Winterthur może zmienić plany
PYTANIE O PRZYSZŁOŚĆ: Gdyby Winterthur został udziałowcem PZU, kierowane przez Bernarda Retali polskie spółki koncernu musiałyby znaleźć dla siebie wyspecjalizowane nisze rynkowe. fot. TZ
Jeżeli szwajcarskie konsorcjum złożone z firmy reasekuracyjnej Swiss Re i ubezpieczeniowej Winterthur obejmie 30 proc. akcji PZU, plany istniejących już w Polsce spó-łek Winterthura ulegną zmianie. Powód — firmy kontrolowane przez jeden koncern stałyby się konkurentami.
Bernard Retali, prezes Winterthura i Winterthura Życie, nie chce komentować udziału szwajcarskiej firmy matki w grupie starającej się o PZU. Milczą także polscy przedstawiciele Swiss Re.

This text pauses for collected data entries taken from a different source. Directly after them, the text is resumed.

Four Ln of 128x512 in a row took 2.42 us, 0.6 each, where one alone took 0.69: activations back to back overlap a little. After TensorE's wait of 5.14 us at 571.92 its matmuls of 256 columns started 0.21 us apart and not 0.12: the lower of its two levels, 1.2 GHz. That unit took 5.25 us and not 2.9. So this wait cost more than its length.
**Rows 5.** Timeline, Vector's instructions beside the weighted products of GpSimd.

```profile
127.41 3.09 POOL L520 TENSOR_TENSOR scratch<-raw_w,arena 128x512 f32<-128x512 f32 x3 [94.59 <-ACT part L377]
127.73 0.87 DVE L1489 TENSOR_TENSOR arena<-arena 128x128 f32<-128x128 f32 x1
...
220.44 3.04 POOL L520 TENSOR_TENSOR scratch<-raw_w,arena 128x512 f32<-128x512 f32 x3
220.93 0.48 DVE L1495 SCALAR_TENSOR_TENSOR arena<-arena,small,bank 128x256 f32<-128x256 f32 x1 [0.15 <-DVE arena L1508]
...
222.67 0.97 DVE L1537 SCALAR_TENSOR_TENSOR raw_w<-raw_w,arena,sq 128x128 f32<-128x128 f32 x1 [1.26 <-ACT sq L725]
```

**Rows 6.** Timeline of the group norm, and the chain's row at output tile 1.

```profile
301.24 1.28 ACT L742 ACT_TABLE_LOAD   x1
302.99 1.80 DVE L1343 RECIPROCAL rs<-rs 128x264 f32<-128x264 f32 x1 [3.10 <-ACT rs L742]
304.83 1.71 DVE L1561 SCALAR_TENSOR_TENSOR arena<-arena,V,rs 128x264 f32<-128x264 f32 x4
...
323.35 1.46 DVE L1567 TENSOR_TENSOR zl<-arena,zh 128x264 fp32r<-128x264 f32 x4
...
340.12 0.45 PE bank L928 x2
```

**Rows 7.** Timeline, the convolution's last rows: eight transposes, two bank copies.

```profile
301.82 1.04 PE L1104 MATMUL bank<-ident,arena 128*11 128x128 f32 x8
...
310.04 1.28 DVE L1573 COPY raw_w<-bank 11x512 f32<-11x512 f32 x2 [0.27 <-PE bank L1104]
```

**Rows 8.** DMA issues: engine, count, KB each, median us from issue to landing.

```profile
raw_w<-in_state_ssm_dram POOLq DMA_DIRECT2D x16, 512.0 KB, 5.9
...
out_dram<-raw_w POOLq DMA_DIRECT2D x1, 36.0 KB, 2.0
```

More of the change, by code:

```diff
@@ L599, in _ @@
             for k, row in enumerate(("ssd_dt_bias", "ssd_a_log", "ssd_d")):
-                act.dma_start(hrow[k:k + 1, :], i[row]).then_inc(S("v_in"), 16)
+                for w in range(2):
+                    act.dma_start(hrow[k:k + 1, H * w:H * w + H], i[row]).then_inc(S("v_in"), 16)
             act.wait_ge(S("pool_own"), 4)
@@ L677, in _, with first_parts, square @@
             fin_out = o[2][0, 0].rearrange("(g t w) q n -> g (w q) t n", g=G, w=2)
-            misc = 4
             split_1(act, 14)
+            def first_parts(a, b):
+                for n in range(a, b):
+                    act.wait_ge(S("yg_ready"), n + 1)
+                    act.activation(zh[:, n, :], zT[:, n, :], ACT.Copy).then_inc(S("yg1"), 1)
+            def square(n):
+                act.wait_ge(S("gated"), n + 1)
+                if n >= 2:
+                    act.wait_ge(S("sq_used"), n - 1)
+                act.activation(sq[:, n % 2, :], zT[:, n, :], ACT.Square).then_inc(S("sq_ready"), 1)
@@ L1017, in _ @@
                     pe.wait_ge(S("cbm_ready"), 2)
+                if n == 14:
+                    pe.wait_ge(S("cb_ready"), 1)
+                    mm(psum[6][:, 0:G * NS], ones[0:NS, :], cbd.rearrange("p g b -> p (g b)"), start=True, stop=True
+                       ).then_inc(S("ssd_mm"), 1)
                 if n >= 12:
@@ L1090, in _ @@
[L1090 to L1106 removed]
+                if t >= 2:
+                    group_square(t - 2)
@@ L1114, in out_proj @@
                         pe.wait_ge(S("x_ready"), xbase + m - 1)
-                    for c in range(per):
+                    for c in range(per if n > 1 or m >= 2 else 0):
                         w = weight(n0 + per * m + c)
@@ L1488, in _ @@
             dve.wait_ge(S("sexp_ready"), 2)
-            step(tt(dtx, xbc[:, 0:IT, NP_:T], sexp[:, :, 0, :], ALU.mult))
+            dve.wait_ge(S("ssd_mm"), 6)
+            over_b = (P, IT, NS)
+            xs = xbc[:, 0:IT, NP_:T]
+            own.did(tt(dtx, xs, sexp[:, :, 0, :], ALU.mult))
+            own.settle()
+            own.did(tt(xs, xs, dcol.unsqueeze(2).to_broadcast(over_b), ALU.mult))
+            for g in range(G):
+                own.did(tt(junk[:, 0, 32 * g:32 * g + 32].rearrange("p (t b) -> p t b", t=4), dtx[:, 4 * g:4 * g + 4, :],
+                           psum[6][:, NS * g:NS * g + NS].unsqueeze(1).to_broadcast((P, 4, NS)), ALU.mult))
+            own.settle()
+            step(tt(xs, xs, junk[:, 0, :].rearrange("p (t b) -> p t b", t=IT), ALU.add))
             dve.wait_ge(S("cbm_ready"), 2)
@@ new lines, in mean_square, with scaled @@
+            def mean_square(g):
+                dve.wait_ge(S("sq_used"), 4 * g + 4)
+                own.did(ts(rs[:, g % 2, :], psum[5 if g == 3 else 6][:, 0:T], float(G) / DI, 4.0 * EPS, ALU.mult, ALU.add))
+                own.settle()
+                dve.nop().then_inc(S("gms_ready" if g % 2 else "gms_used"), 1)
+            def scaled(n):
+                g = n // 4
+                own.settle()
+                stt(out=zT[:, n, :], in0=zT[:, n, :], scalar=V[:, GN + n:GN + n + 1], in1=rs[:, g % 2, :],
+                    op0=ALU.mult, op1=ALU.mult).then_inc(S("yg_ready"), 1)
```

— Skład grupy jest logiczny. Winterthur należy do grupy Credit Swiss, który jest z kolei naszym akcjonariuszem — wyjaśnia Dominik Arkuszewski, odpowiadający w szwajcarskiej centrali Swiss Re m.in. za reasekurację obligatoryjną polskich partnerów firmy.

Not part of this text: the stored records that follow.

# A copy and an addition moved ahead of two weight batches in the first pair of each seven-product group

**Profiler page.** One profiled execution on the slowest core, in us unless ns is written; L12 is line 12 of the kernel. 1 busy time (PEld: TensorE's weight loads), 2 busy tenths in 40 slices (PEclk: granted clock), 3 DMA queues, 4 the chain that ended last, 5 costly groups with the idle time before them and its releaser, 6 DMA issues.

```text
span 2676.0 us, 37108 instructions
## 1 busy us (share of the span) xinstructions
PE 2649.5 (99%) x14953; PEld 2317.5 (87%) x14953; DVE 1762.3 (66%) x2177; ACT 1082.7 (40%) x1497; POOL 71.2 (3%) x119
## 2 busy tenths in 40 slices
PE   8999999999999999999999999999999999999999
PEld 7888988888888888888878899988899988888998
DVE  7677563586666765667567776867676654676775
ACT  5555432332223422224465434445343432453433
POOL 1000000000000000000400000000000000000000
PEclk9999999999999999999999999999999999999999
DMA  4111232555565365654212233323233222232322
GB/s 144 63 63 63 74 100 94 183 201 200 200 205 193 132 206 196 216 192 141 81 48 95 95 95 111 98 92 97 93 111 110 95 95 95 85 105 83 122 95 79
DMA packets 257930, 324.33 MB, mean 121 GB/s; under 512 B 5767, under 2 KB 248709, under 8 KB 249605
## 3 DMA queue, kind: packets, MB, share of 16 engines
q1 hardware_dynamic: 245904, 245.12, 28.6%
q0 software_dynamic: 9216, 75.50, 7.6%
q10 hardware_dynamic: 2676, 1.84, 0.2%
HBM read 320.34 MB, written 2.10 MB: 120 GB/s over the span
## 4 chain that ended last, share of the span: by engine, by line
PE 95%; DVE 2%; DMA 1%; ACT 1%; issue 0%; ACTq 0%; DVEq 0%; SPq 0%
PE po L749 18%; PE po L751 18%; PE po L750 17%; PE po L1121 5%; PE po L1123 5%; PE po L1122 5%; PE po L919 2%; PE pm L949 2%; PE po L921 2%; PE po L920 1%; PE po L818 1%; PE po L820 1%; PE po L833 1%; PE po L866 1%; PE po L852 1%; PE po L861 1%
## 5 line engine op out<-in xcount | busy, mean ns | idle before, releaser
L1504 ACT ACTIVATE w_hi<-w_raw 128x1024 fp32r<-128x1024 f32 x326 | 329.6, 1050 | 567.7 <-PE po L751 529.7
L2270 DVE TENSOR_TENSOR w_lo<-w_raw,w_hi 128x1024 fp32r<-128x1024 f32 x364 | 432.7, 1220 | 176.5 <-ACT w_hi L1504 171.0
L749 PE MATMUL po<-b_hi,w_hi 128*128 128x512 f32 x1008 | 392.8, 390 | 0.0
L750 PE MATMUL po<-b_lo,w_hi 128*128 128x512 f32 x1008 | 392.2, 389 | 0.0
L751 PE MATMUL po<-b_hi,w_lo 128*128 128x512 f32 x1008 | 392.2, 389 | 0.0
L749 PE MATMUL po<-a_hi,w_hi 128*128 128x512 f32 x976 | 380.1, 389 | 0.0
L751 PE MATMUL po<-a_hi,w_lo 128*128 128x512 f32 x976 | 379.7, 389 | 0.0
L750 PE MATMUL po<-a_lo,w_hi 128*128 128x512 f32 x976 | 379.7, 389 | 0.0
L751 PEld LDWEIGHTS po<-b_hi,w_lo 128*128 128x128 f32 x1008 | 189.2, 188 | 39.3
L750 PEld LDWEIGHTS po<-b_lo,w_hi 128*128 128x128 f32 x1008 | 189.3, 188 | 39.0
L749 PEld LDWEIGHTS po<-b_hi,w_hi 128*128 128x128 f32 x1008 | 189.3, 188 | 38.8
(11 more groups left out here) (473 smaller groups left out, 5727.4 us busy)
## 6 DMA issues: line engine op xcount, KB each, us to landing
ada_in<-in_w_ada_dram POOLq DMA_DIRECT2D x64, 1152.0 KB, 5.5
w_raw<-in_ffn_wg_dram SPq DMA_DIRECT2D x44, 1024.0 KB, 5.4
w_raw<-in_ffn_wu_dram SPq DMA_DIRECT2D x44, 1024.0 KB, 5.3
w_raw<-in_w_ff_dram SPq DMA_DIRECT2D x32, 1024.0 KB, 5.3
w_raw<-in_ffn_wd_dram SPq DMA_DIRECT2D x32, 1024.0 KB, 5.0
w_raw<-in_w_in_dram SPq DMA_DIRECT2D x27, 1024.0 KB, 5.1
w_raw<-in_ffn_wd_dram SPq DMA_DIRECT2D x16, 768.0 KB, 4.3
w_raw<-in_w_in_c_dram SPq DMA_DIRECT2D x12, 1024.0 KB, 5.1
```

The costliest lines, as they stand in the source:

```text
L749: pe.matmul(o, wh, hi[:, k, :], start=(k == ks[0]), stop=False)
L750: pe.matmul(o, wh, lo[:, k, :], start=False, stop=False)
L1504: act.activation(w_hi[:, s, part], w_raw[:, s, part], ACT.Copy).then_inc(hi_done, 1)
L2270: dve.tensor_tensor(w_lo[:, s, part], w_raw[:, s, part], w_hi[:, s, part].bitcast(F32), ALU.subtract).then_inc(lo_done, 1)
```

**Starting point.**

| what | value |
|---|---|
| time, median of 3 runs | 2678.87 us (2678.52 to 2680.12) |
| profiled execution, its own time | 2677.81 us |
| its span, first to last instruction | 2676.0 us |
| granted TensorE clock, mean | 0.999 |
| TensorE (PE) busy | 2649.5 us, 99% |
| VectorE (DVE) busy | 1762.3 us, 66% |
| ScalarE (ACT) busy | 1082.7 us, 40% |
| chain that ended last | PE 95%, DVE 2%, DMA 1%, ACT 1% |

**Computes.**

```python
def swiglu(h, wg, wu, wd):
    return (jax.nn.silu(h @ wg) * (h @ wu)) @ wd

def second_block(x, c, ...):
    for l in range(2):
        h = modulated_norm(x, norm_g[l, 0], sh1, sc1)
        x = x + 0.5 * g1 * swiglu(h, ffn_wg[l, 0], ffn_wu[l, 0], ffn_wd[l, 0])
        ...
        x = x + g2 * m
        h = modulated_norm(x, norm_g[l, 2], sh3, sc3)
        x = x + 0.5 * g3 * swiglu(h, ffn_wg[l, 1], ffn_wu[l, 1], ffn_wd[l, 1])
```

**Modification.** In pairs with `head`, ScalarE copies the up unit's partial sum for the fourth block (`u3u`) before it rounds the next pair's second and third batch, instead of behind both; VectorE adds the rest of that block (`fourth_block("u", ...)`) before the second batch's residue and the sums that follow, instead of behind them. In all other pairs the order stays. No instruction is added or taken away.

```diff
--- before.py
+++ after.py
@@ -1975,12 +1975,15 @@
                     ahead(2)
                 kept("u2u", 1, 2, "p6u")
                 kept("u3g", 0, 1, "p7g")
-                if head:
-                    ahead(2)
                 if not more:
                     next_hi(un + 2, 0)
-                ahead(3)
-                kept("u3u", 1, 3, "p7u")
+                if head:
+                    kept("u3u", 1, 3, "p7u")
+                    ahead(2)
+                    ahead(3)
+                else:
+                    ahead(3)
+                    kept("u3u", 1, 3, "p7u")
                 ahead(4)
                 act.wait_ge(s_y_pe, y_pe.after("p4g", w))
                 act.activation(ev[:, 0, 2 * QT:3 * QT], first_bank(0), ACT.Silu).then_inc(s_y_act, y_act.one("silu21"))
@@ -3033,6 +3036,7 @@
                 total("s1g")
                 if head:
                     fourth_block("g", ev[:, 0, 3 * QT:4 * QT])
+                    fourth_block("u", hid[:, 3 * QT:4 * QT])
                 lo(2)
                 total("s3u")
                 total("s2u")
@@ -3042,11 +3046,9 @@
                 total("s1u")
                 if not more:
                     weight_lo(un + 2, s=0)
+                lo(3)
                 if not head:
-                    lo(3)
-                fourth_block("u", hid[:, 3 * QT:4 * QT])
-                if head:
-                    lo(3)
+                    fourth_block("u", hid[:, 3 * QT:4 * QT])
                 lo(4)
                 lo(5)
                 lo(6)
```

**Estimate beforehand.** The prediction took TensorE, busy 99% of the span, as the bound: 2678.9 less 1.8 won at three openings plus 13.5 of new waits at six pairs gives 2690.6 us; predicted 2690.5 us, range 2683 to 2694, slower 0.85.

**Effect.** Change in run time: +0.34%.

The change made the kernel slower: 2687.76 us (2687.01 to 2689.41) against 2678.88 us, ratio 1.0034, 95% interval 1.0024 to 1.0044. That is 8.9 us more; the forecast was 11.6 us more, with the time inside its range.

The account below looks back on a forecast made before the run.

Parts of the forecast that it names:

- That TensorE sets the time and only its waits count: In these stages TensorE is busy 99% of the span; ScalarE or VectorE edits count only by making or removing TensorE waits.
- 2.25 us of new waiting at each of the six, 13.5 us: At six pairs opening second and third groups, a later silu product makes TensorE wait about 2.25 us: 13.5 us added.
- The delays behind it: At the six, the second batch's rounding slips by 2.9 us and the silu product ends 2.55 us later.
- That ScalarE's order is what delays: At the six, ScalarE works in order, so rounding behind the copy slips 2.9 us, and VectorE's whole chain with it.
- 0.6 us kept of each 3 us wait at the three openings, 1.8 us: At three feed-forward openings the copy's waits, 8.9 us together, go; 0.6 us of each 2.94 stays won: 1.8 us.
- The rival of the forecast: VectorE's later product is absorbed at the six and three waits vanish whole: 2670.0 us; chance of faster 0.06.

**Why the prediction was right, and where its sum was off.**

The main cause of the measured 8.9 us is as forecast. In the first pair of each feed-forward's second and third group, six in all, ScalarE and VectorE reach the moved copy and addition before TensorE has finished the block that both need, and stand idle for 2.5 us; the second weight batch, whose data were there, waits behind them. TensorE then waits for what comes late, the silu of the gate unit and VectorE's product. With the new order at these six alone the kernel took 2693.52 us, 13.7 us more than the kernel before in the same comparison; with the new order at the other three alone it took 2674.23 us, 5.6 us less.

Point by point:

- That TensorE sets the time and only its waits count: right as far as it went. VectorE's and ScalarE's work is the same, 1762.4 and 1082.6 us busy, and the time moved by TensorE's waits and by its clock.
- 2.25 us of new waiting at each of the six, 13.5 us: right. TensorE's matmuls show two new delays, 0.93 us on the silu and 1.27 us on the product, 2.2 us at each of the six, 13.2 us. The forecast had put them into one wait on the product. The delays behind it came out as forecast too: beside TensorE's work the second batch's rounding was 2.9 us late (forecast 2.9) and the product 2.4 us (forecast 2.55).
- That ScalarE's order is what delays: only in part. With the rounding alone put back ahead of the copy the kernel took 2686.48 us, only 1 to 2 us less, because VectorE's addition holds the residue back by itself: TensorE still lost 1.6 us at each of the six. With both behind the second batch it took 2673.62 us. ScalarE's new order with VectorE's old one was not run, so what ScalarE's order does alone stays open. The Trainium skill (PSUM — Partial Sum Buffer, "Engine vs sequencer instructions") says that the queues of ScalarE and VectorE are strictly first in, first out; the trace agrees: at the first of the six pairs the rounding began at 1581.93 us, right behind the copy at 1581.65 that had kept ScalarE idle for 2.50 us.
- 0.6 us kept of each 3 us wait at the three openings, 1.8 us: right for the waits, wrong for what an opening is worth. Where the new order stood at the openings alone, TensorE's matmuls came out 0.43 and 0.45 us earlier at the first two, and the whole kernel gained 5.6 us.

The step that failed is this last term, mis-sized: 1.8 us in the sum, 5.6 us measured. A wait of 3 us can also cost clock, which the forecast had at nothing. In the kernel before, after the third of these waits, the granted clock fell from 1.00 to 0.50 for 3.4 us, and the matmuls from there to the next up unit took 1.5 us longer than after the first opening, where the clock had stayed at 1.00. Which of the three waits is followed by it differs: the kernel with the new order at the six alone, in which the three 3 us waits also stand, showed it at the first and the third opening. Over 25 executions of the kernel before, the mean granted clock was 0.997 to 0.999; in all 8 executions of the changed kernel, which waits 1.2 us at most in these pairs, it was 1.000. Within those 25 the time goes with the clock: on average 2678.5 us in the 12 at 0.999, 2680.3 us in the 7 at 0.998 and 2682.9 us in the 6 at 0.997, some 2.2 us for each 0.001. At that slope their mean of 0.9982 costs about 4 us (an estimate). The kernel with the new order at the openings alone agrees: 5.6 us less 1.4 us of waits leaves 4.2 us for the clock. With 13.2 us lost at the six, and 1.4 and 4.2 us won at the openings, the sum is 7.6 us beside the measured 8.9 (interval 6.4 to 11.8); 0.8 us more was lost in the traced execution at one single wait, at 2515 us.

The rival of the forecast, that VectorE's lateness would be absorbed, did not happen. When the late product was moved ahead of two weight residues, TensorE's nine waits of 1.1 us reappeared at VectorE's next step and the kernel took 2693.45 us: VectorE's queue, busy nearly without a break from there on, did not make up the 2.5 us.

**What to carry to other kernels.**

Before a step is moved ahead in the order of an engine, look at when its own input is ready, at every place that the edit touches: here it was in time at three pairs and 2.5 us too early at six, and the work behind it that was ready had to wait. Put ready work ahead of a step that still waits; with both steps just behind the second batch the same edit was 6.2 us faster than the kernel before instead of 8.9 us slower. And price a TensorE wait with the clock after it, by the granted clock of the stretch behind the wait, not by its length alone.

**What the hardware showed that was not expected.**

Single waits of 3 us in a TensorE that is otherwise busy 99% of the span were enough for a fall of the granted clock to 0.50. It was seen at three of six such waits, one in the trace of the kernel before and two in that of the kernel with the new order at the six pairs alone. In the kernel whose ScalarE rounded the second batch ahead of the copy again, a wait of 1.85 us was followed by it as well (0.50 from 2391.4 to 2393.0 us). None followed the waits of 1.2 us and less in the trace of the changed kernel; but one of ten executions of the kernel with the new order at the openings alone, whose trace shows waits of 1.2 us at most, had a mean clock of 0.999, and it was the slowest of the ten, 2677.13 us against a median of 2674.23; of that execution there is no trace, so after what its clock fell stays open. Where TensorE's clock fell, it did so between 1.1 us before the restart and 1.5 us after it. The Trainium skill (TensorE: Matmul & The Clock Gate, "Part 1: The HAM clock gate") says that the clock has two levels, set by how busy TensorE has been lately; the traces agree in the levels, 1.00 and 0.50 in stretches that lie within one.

Również inni obserwatorzy rynku podkreślają, że większe szanse ma konsorcjum, w którym obok reasekuratora znajduje się towarzystwo ubezpieczeniowe.
Gdyby Winterthur stał się udziałowcem PZU i automatycznie PZU Życie, miałby udziały w czterech polskich towarzystwach ubezpieczeniowych.
— Winterthur jest naturalnym rynkowym konkurentem PZU. Tak samo jest w przypadku spółek życiowych. Status tych zakładów wymagałby wyjaśnienia od strony formalnoprawnej — mówi Jerzy Wysocki, prezes Polskiej Izby Ubezpieczeń.
Należy przypomnieć, że wiosną prezes Retali zapewniał o systematycznym wzmacnianiu kapitałowym Winterthura Życie. Po tym jak kapitał towarzystwa życiowego wzrósł do 40 mln zł, Bernard Retali zapewniał, że w tym roku firmę czeka jeszcze jedno podniesienie kapitału — do 60 mln zł. W roku 2000 ma on sięgnąć poziomu 100 mln zł.
Zakładając, że Helweci wygrają jednak wyścig o PZU (i o PZU Życie), strategia systematycznego dokapitalizowania życiowego Winterthura stanęłaby zapewne pod znakiem zapytania.